Уверенность, которую Петтигрю вселил в Дерека своим последним замечанием, продержалась недолго. Спустя несколько минут, когда его светлость, в парике и мантии, уже выходил из дома, Бимиш вручил ему еще одно письмо. Внешне оно походило на полученное ранее, но содержание его было гораздо более лаконичным. В сущности, оно состояло из одного слова: «Убийца!»
Барбер прочел его и пожал плечами. На сей раз он никому не стал показывать письмо, а скомкал его и сунул в брючный карман. С серьезным видом он забрался в «роллс-ройс» и отбыл в суд. Там он невозмутимо уселся на свою судейскую скамью, чтобы продолжить прерванное накануне рассмотрение гражданских исков.
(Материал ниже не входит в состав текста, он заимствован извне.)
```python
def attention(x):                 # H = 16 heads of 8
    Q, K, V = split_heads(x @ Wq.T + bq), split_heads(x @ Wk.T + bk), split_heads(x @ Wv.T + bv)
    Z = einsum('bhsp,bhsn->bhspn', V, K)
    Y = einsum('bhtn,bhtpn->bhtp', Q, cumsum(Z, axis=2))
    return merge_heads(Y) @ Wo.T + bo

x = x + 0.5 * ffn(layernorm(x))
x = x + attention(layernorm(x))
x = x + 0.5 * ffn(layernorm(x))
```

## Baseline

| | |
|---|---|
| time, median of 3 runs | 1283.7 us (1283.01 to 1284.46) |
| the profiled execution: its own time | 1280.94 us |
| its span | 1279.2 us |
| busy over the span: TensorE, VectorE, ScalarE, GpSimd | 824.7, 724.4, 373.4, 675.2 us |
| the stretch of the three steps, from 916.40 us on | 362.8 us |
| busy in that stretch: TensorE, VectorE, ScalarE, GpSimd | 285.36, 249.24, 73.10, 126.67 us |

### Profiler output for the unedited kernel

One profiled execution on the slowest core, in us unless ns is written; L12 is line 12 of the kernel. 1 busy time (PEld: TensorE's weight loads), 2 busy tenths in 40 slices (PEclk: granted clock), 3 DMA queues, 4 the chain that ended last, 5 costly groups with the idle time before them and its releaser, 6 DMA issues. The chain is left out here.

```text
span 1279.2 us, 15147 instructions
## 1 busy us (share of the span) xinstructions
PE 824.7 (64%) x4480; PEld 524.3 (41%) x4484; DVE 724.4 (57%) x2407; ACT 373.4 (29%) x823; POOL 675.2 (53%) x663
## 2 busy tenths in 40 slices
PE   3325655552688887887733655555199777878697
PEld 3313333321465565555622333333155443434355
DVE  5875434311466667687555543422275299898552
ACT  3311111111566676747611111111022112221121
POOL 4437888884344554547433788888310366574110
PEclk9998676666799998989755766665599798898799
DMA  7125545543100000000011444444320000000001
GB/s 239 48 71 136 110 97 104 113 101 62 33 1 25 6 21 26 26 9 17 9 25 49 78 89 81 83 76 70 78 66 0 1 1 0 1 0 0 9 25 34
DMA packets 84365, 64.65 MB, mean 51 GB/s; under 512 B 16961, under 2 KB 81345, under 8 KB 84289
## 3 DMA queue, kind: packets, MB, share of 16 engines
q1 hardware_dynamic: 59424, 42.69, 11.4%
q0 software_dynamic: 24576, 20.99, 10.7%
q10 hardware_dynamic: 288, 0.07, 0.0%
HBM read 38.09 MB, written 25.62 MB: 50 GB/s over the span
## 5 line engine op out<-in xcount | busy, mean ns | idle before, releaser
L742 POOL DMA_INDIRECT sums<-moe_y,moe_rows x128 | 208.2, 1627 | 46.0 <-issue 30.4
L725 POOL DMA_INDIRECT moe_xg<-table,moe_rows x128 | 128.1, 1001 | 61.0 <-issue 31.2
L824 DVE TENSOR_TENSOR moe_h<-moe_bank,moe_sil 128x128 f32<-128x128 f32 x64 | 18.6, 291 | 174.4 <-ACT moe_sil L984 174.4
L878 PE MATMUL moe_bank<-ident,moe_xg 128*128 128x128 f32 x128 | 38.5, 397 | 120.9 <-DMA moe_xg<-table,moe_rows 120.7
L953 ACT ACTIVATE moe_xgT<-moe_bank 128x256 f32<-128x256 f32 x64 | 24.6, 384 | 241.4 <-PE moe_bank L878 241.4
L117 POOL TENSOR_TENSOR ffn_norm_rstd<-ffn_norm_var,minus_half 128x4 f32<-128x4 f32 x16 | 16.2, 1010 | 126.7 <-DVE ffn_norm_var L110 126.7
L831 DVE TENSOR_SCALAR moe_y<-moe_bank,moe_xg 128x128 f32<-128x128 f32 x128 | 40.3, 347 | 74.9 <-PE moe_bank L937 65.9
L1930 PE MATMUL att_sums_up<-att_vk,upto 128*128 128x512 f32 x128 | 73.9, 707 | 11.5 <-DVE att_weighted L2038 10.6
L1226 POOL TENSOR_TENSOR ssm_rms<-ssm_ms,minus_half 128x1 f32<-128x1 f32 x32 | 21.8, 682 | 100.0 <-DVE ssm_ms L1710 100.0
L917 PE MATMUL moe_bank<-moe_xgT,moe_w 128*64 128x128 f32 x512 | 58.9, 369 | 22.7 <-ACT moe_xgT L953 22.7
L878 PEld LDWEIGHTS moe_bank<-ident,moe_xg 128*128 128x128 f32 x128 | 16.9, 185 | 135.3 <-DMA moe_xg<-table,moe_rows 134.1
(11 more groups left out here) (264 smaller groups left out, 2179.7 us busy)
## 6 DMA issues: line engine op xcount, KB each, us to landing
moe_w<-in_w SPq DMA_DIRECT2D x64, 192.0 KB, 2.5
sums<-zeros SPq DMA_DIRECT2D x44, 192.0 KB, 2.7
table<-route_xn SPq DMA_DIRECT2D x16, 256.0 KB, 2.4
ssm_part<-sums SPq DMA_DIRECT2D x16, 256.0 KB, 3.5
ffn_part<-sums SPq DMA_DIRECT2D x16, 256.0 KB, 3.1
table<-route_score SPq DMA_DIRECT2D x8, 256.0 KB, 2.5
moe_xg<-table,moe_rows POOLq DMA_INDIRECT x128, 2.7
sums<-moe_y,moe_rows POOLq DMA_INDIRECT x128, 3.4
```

Два первых по списку были исками по возмещению ущербов, нанесенных в результате автомобильных аварий. Барбер отнесся к ним со всей объективностью, но компенсации, которые он присудил пострадавшим, тяготели к нижнему пределу.
Поначалу судья собирался ехать в Саутингтон, следующий город на маршруте турне, в собственном автомобиле, но в сложившихся обстоятельствах об этом, разумеется, не могло быть и речи. Машину — виновницу аварии оставили в гараже в Маркхэмптоне до того времени, когда ее можно будет забрать оттуда, не нарушая закона, и Барбер вместе со своим маршалом и остальными винтиками громоздкого механизма правосудия отправился на поезде. Это было утомительное путешествие. Колея железной дороги Южного района тянулась от графства к графству, повторяя рисунок пути, который был проложен еще во времена Генриха II и соответствовал тогдашним нуждам. К сожалению, железнодорожные дельцы Викторианской эпохи, руководствуясь исключительно коммерческими соображениями, прокладывали дороги без учета удобств судейского корпуса. Они не воспаряли мыслью выше простой идеи соединить одной линией Маркхэмптон с Лондоном и другой — Лондон с узловой станцией Дидбери, откуда до Саутингтона медленно тащилась петляющая ветка. Их мелкие урбанистические потребности были направлены только на проблему перемещения пассажиров и грузов в столицу и из нее, и им никогда не приходило в голову подумать о тех, кому всерьез необходимо попасть из Маркхэмптона непосредственно в Саутингтон. Во всяком случае, возможно, потому, что эти два города входили в разные железнодорожные системы, такой переезд получался настолько трудным, насколько это вообще возможно. Система ассизного судопроизводства, которая двигалась вперед вместе со временем, но на шаг или два отставая от него, в ходе девятнадцатого века пришла к выводу, что путешествие по рельсам, даже столь неудобно проложенным, все же немного быстрей, чем путешествие в экипаже, и нехотя приняла решение впредь пользоваться небезупречными услугами железной дороги. В настоящее время саутингтонский автобус, который покрывает нужное расстояние за полтора часа, три раза в день проходит мимо маркхэмптонской резиденции ассизного судьи, но это достижение цивилизации пока не входит в сферу внимания официальных властей.